Starbook – kontrola odzyskana

Notatka na marginesie

Kontroler Naszego teleskopu jest w pełni operacyjny!

Przez ostatnie miesiące miałem przyjemność pracować nad sterownikiem do montażu teleskopu w obserwatorium. Po tym jak Vixen Starbook wrócił po półrocznym serwisie z Japonii, od razu trafił na warsztat, aby nigdy nie zostać dotkniętym. Przy pomocy protokołu INDI udało się skomunikować nasz teleskop z większością programów do zdalnej obsługi sprzętu astronomicznego. Dzięki temu możemy obsługiwać teleskop bez fizycznej interakcji z delikatnym kontrolerem.

Oznacza to tyle, że pokazy będą odbywać się sprawniej. Montaż zdaje się nawet działać płynniej gdy jest sterowany przy pomocy komputera, niż przy pomocy naszego japońskiego gameboy’a.

Wszystkie źródła do wspomnianego sterownika trafiły do otwartego projektu indilib.org i są dostępne na githubie. Już w 2 tygodnie od pierwszej wersji, dwóm różnym amatorom udało się ożywić swoje Starbooki przy pomocy sterownika INDI.
W najbliższym czasie postaram się przybliżyć na blogu jak montaż został zintegrowany z ekosystemem INDI.

 

Malowanie obserwatorium

Lata lecą, setki gości odwiedzają nasze obserwatorium i ściany przestają wyglądać idealnie. W trosce o jak najlepsze odczucia estetyczne podczas obserwacji, ekipa obserwatorium uzupełniła ubytki i pomalowała pomieszczenie pod kopułą. Ogromne podziękowania dla Patryka!

Praktyki naszej absolwentki

Zdjęcie mgławicy Orzeł (M16) wykonane przez Katarzynę Średniawę i załogę obserwatorium.

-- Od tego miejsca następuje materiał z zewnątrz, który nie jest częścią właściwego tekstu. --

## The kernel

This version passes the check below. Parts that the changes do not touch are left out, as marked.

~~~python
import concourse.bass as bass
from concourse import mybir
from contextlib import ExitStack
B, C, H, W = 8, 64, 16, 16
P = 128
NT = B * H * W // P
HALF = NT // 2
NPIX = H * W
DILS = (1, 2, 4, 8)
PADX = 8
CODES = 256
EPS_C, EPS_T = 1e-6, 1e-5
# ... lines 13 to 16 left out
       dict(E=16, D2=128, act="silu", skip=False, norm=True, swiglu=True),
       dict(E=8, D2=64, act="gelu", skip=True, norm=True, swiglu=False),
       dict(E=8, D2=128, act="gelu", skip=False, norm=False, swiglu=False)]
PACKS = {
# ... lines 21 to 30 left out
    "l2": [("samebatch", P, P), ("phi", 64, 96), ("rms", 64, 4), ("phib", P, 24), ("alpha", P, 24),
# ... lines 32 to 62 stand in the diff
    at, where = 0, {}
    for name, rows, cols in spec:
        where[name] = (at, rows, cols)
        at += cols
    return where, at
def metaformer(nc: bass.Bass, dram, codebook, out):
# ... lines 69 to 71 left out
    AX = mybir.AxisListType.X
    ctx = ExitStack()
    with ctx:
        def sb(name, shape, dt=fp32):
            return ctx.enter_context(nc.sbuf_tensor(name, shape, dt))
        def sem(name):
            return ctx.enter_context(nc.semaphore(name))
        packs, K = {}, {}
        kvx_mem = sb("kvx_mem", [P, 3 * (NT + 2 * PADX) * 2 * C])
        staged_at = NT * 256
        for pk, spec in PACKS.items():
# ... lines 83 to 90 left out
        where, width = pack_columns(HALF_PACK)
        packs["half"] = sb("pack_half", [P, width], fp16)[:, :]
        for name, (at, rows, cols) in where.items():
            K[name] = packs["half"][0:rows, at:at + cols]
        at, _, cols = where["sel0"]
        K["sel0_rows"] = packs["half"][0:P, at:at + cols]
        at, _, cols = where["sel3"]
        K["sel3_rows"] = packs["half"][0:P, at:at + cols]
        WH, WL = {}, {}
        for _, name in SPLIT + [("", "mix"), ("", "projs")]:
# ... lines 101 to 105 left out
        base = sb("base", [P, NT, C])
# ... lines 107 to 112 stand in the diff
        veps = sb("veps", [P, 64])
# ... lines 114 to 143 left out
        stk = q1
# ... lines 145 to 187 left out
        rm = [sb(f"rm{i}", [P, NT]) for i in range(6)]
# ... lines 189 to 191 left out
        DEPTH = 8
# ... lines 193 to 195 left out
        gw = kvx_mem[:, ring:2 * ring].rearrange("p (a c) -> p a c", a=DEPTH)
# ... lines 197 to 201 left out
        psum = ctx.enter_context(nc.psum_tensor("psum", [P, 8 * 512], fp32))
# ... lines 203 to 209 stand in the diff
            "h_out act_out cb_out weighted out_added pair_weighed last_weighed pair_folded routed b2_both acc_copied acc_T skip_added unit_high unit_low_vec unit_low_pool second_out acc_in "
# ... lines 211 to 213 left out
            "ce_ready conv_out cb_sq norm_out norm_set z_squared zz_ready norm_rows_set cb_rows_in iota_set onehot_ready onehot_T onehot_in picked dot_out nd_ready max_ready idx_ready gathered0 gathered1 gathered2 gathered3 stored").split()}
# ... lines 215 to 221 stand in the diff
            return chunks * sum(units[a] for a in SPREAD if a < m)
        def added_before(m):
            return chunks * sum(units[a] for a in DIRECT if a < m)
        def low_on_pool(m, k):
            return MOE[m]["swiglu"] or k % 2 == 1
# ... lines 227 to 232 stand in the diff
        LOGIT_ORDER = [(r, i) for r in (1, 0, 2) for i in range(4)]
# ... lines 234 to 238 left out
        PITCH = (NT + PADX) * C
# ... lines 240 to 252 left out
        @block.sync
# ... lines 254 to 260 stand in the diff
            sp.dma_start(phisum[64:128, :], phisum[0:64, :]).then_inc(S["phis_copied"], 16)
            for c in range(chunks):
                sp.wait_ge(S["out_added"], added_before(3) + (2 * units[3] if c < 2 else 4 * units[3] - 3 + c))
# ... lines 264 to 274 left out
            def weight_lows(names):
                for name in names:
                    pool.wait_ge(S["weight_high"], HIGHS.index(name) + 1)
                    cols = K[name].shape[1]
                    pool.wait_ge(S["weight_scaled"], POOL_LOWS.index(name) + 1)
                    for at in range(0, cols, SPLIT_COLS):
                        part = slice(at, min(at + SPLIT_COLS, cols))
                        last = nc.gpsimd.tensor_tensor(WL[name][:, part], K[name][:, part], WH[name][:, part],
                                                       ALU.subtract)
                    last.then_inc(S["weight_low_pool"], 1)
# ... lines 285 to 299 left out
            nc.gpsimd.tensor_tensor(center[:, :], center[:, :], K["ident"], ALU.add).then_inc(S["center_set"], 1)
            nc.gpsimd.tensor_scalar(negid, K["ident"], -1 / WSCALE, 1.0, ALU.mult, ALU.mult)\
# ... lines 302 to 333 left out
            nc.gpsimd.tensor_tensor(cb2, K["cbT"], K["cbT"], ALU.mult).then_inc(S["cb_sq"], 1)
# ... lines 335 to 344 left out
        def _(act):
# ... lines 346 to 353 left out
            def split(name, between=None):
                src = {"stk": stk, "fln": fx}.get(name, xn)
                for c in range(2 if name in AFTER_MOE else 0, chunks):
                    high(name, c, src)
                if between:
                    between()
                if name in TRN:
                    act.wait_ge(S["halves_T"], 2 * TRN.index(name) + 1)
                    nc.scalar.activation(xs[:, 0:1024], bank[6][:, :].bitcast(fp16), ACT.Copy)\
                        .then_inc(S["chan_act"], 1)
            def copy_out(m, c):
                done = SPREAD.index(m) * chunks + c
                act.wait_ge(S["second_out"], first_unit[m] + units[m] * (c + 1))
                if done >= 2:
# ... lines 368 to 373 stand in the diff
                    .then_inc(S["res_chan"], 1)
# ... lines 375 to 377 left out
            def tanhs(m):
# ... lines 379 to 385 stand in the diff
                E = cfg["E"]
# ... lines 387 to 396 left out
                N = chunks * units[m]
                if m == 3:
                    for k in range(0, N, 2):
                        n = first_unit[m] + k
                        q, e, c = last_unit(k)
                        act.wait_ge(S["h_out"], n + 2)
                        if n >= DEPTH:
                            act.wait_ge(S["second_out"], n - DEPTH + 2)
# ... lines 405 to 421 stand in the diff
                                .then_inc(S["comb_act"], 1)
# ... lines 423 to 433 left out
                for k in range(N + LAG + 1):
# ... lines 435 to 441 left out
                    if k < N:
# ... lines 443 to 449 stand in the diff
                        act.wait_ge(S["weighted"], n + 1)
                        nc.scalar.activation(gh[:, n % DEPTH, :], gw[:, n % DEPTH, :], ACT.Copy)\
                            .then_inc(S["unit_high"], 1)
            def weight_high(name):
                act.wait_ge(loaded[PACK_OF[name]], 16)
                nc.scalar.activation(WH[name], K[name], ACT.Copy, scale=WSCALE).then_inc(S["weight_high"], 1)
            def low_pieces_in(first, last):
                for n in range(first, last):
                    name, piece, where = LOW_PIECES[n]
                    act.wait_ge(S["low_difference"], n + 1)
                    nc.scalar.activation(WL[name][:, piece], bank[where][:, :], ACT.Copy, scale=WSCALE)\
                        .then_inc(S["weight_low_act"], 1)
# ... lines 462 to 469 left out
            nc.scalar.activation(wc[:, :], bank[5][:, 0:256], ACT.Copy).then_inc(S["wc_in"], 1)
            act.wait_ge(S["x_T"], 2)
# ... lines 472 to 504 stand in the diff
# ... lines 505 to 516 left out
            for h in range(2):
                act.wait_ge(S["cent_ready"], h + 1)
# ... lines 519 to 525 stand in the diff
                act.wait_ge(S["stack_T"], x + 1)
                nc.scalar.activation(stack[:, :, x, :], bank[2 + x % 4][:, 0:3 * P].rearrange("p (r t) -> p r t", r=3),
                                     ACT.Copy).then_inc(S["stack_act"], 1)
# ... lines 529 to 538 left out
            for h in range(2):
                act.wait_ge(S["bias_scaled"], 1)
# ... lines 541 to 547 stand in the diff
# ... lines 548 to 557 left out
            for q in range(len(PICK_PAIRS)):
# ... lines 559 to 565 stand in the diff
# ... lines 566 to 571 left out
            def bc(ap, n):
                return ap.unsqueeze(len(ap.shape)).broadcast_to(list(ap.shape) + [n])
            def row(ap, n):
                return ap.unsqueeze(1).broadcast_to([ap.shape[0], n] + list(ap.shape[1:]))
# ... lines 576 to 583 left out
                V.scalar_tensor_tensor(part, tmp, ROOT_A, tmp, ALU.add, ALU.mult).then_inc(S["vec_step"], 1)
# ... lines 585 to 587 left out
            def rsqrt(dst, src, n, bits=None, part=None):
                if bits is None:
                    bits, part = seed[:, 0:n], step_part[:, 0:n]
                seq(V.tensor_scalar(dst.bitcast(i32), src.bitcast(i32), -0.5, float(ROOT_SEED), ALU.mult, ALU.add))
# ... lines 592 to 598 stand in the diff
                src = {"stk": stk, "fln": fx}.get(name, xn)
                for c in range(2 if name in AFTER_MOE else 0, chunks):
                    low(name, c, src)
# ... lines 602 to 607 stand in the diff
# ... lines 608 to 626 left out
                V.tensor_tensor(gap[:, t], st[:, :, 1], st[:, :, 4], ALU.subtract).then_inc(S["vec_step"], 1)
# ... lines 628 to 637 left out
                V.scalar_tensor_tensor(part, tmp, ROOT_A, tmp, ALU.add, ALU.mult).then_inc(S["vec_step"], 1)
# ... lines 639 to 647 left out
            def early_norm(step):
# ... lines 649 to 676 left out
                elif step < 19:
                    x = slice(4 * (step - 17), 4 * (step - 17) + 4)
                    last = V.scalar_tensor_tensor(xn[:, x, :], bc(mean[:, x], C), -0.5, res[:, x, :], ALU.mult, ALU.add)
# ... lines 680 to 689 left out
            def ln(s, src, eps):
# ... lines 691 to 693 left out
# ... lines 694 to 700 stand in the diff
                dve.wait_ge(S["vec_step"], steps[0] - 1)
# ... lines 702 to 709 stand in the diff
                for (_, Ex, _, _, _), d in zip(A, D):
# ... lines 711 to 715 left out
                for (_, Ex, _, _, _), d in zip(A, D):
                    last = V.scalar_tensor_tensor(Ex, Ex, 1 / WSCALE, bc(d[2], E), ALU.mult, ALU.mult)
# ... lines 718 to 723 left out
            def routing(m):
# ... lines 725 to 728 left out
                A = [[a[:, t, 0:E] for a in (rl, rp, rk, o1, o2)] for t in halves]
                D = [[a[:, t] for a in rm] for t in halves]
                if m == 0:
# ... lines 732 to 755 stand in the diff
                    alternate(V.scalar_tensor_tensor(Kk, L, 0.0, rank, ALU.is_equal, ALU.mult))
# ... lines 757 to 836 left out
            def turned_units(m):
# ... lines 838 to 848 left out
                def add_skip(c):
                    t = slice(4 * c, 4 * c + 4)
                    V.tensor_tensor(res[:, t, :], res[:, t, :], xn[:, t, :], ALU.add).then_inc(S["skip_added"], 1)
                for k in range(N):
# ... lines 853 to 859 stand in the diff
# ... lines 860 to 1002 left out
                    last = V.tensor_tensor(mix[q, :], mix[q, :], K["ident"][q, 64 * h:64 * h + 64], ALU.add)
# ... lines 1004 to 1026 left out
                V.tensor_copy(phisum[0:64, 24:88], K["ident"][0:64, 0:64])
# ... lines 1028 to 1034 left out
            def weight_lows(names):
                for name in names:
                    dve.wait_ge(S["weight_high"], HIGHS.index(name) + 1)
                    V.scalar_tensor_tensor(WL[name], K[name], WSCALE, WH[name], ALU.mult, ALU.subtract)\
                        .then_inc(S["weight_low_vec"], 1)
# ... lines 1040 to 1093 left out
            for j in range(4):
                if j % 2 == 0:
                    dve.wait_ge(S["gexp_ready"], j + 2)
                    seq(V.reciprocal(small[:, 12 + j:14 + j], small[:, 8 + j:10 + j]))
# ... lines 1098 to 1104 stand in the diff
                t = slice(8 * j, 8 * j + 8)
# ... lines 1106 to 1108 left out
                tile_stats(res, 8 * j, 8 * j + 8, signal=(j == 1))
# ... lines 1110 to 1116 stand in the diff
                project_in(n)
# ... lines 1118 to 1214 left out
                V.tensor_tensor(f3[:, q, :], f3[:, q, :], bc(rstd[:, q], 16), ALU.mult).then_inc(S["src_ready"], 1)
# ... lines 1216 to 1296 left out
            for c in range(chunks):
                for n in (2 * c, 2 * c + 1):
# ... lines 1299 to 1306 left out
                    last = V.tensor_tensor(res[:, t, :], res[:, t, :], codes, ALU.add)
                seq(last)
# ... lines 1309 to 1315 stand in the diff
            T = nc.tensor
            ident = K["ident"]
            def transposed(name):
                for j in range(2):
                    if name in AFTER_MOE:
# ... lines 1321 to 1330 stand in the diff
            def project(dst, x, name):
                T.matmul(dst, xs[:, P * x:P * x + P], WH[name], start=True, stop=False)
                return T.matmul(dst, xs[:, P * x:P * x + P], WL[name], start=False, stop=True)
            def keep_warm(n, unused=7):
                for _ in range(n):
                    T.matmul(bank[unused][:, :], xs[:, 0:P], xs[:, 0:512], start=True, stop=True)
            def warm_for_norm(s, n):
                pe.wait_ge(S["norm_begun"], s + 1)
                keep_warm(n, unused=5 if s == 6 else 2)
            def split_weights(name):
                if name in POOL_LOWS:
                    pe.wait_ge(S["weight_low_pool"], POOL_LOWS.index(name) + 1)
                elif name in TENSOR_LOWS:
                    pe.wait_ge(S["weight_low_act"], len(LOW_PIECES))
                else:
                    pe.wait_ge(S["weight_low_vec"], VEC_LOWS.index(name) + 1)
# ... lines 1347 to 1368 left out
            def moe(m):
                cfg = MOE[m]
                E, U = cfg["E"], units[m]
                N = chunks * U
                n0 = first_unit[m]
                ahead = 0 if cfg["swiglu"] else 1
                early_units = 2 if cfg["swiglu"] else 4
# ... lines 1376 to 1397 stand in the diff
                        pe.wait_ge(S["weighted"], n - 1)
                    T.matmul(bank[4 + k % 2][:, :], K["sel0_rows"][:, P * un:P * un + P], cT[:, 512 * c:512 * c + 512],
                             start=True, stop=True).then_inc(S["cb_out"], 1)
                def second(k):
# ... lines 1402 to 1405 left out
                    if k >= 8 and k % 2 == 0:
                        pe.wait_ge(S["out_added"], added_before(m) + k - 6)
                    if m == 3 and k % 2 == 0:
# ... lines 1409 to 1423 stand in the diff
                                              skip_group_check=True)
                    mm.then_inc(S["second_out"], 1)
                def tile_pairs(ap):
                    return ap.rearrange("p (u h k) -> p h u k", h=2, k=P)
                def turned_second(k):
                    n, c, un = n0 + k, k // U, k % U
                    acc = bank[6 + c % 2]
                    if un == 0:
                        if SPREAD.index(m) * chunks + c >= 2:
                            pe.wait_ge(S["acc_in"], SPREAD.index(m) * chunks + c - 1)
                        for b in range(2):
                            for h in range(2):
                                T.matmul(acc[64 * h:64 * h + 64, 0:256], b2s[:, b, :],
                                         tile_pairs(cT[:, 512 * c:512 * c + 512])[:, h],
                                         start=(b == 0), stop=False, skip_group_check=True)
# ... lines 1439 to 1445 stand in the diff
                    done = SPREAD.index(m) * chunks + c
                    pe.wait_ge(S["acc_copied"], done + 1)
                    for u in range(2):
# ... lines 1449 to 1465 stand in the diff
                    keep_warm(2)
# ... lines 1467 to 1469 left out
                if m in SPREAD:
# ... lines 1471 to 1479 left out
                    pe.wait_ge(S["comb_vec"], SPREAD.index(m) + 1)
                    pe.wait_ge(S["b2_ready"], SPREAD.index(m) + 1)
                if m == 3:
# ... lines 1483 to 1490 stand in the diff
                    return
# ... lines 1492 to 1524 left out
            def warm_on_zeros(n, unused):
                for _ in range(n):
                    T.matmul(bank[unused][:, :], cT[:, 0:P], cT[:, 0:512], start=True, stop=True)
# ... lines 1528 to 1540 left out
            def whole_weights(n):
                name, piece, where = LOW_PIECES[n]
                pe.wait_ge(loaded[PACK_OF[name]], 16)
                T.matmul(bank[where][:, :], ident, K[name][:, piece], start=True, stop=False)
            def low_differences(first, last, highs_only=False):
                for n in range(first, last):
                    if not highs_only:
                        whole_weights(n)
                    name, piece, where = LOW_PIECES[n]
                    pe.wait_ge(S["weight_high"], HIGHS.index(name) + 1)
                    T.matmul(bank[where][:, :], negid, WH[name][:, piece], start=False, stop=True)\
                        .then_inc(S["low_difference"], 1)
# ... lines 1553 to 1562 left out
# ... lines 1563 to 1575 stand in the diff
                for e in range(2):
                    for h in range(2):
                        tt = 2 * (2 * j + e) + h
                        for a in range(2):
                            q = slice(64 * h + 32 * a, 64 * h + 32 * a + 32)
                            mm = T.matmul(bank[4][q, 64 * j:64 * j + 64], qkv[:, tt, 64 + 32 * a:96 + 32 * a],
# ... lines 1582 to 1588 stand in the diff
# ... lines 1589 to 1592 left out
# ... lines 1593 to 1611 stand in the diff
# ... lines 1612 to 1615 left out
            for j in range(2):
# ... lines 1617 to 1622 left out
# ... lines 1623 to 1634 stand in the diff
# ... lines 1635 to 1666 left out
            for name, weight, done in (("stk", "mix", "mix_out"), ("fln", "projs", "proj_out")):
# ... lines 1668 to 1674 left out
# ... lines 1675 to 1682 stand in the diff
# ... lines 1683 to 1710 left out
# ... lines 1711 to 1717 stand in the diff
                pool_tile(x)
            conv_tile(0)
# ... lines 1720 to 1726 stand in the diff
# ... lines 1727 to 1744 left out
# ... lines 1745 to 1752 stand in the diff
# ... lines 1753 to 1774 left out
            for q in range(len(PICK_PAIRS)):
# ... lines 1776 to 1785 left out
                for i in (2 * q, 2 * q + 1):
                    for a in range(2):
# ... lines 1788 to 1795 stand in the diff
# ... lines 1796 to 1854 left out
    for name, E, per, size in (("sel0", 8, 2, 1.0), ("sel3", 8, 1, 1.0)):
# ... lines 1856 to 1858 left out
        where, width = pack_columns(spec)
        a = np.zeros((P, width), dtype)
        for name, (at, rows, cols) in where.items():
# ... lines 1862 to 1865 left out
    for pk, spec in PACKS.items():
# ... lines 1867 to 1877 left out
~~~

Zdjęcie mgławicy Orzeł (M16) wykonane przez Katarzynę Średniawę i załogę obserwatorium.

W lipcu gościliśmy na praktykach studentkę astronomii na Wydziale Fizyki, Astronomii i Informatyki Uniwersytetu Jagiellońskiego, Katarzynę Średniawę. W naszym obserwatorium poznawałą praktyczną część astronomii – wykonywanie i obróbka zdjęć kamerą SBIG. My za to usłyszeliśmy jak astronomii uczą profesjonaliści.

Powyżej prezentujemy jedno ze zdjęć, które wykonała u nas.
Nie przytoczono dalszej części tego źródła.